Il lui a dit: “J’ai 53 ans. Je n’ai pas à faire ça. Pourquoi devrais-je?”

Stewner s’est vu refuser la libération conditionnelle en juin 2020, puis à nouveau en février 2021 après un appel ordonné en révision, selon la CLCC.

La décision du conseil de 2022 indique que les résultats combinés de deux évaluations psychologiques réalisées en septembre indiquent que son risque de récidive est modéré à élevé.

Décisions antérieures de la commission des libérations conditionnelles

La plus récente demande de libération conditionnelle de Stewner est sa quatrième tentative en deux ans.

En février de l’année dernière, la CLCC a noté certaines améliorations dans ses tests psychologiques, ce qui a augmenté son potentiel de réintégration réussie.

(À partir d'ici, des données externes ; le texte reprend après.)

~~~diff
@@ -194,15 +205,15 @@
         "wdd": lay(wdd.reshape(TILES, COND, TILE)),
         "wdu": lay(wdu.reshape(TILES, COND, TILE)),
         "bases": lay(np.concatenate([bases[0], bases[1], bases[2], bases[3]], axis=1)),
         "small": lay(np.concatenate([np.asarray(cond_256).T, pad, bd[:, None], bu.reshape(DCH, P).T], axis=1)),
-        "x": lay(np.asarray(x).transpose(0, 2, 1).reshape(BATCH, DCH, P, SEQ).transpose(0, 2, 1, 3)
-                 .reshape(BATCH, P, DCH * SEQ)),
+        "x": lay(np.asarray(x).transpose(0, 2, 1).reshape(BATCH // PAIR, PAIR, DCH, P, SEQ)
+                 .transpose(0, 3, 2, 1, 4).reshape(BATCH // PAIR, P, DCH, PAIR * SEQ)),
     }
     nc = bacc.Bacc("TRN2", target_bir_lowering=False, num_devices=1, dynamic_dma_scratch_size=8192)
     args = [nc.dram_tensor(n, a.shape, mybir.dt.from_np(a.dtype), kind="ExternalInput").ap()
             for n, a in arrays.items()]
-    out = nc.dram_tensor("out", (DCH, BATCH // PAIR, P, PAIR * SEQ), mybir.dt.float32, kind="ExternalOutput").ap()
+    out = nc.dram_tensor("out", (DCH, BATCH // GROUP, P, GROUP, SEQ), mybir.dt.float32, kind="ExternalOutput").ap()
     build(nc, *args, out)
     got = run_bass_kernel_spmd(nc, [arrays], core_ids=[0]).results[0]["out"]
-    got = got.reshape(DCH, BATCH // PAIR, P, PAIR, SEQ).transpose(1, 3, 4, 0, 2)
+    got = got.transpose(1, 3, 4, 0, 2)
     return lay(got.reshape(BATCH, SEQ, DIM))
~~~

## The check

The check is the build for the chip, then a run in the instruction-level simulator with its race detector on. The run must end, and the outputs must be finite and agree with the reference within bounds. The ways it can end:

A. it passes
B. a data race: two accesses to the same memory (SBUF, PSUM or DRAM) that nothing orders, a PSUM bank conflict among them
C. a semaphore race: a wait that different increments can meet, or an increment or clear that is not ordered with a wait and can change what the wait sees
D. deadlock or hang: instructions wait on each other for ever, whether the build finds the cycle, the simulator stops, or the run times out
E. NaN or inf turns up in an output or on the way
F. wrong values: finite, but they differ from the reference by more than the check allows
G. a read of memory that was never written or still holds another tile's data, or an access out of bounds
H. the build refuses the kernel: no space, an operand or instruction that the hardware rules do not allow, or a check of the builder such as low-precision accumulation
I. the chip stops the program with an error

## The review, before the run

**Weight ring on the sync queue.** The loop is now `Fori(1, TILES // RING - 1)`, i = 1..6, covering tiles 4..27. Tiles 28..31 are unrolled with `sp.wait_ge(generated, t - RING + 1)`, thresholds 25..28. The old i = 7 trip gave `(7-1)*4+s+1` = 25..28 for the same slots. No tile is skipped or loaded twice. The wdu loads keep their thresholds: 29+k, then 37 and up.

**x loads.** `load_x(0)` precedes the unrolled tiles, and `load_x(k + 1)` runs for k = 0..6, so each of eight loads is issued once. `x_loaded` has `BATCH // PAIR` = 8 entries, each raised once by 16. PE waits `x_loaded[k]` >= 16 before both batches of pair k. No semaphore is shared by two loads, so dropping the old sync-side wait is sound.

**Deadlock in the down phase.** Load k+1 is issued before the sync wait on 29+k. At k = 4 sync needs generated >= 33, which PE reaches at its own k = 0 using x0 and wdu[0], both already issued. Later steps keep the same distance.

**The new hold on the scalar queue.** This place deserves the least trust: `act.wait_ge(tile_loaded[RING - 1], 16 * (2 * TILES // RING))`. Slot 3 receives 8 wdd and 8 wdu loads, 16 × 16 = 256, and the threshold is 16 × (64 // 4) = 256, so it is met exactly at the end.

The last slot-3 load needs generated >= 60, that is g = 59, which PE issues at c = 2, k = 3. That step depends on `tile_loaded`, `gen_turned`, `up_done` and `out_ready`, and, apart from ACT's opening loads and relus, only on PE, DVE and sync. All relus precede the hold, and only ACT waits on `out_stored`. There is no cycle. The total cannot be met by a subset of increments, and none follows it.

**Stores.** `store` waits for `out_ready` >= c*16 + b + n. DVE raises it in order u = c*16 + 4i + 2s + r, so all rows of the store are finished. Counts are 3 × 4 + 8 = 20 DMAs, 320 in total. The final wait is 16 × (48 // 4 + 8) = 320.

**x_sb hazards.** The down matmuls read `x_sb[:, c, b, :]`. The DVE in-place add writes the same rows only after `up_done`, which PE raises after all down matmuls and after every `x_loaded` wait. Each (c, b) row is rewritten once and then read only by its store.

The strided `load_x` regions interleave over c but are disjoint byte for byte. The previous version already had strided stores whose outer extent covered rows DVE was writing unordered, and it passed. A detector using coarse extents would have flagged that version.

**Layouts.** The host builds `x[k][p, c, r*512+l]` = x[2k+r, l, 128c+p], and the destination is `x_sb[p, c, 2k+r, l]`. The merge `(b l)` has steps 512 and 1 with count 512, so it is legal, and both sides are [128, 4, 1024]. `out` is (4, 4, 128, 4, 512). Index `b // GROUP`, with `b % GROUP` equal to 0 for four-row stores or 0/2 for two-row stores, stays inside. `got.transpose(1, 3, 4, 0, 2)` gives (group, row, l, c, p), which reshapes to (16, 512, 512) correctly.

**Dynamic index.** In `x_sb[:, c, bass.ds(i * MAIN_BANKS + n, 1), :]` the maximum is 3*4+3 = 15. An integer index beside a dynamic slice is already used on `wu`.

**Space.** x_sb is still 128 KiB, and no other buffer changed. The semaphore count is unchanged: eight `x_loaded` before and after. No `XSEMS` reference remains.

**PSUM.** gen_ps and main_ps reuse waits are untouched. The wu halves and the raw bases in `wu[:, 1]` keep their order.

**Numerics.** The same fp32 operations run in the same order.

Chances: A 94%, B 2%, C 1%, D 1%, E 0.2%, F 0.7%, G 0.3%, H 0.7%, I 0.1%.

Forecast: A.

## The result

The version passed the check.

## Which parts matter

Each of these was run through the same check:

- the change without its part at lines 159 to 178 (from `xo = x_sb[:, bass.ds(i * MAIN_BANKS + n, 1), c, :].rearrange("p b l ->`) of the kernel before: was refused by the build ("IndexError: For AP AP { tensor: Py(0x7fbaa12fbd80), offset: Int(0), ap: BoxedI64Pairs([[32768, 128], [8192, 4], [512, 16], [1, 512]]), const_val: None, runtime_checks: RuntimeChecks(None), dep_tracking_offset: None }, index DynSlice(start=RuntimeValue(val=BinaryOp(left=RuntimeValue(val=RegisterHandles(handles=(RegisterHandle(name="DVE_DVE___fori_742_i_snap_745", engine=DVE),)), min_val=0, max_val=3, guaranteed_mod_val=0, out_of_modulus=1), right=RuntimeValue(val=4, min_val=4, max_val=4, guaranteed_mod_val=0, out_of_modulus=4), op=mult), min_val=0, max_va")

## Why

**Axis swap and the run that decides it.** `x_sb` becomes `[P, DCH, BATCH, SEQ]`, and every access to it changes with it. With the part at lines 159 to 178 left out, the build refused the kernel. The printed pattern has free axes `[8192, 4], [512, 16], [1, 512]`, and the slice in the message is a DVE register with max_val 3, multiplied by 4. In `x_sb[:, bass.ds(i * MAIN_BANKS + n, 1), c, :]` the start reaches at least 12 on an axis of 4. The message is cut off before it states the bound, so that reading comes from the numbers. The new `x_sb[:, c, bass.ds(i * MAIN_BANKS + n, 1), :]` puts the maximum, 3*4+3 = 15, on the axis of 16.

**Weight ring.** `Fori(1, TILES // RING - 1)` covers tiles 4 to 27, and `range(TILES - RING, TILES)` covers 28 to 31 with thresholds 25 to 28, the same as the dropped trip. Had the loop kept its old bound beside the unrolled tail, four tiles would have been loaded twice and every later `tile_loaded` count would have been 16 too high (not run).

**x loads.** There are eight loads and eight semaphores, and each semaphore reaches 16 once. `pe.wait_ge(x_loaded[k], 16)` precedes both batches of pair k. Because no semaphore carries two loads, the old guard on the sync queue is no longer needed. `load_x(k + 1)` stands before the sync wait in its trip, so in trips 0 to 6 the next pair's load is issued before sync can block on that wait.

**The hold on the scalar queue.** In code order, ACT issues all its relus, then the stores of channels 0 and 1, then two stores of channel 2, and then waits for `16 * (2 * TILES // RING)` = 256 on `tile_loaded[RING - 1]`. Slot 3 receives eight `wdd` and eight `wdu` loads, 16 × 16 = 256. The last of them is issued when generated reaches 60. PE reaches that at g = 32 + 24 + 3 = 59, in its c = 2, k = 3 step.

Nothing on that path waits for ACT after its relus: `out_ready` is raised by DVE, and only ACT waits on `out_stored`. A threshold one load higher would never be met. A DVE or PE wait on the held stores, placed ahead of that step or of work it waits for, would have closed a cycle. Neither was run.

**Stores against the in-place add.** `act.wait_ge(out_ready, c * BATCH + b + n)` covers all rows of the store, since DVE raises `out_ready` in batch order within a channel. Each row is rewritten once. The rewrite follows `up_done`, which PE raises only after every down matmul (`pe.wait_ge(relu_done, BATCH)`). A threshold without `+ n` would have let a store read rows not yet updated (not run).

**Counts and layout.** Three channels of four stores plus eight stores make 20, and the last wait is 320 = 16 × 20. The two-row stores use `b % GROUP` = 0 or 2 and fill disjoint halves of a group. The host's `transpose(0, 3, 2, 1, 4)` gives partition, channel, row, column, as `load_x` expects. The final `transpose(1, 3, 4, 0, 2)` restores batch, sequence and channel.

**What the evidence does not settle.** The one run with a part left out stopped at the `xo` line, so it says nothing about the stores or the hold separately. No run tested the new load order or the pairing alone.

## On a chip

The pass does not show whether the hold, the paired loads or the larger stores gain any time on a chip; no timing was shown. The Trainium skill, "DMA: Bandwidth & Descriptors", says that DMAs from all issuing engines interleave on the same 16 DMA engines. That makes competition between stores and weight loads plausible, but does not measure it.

Stewner a dit à la commission des libérations conditionnelles à plus d’une occasion qu’il espère travailler avec les refuges pour femmes locaux après sa libération pour parler de la violence et des abus.

Avant l’examen du conseil, Stewner a soumis une lettre demandant une audience orale.

La lettre dit qu’il a des problèmes avec le contenu d’une déclaration de victime et son évaluation psychologique.

Son ancien partenaire de 2017 a déclaré que Stewner croyait souvent qu’il était la victime.

“Tout ce qui s’est passé dans sa vie lui est arrivé. Même quand il a tué sa femme, cela lui est arrivé”, a-t-elle déclaré.

Au moment du meurtre de 1994, il a déclaré qu’il était dans une relation de codépendance avec sa femme, et cela a déclenché son explosion violente, mais il n’avait aucune intention de la tuer.

Lorsque le juge a condamné Stewner, il a décrit le crime comme l’un des plus vicieux, brutaux et violents qu’il ait vus.


Un soutien est disponible pour toute personne touchée par la violence conjugale. Vous pouvez accéder aux services de soutien et aux ressources locales au Canada en visitant ce site Web. Si votre situation est urgente, veuillez contacter le 911 ou les services d’urgence de votre région.

Bien que certains services de soutien en personne soient fermés en raison de la COVID-19, les lignes téléphoniques et le soutien en ligne restent disponibles pour la plupart des centres au Manitoba :

  • Ikwe Widdjiitiwin : 1-800-362-3344 (sans frais).
  • Crise Willow Place : 204-615-0311 ou 1-877-977-0007.
  • Ligne de crise provinciale : 1-877-977-0007 (sans frais).
  • Centre de ressources pour femmes de Brandon : 204-726-8632 ou 1-866-255-4432.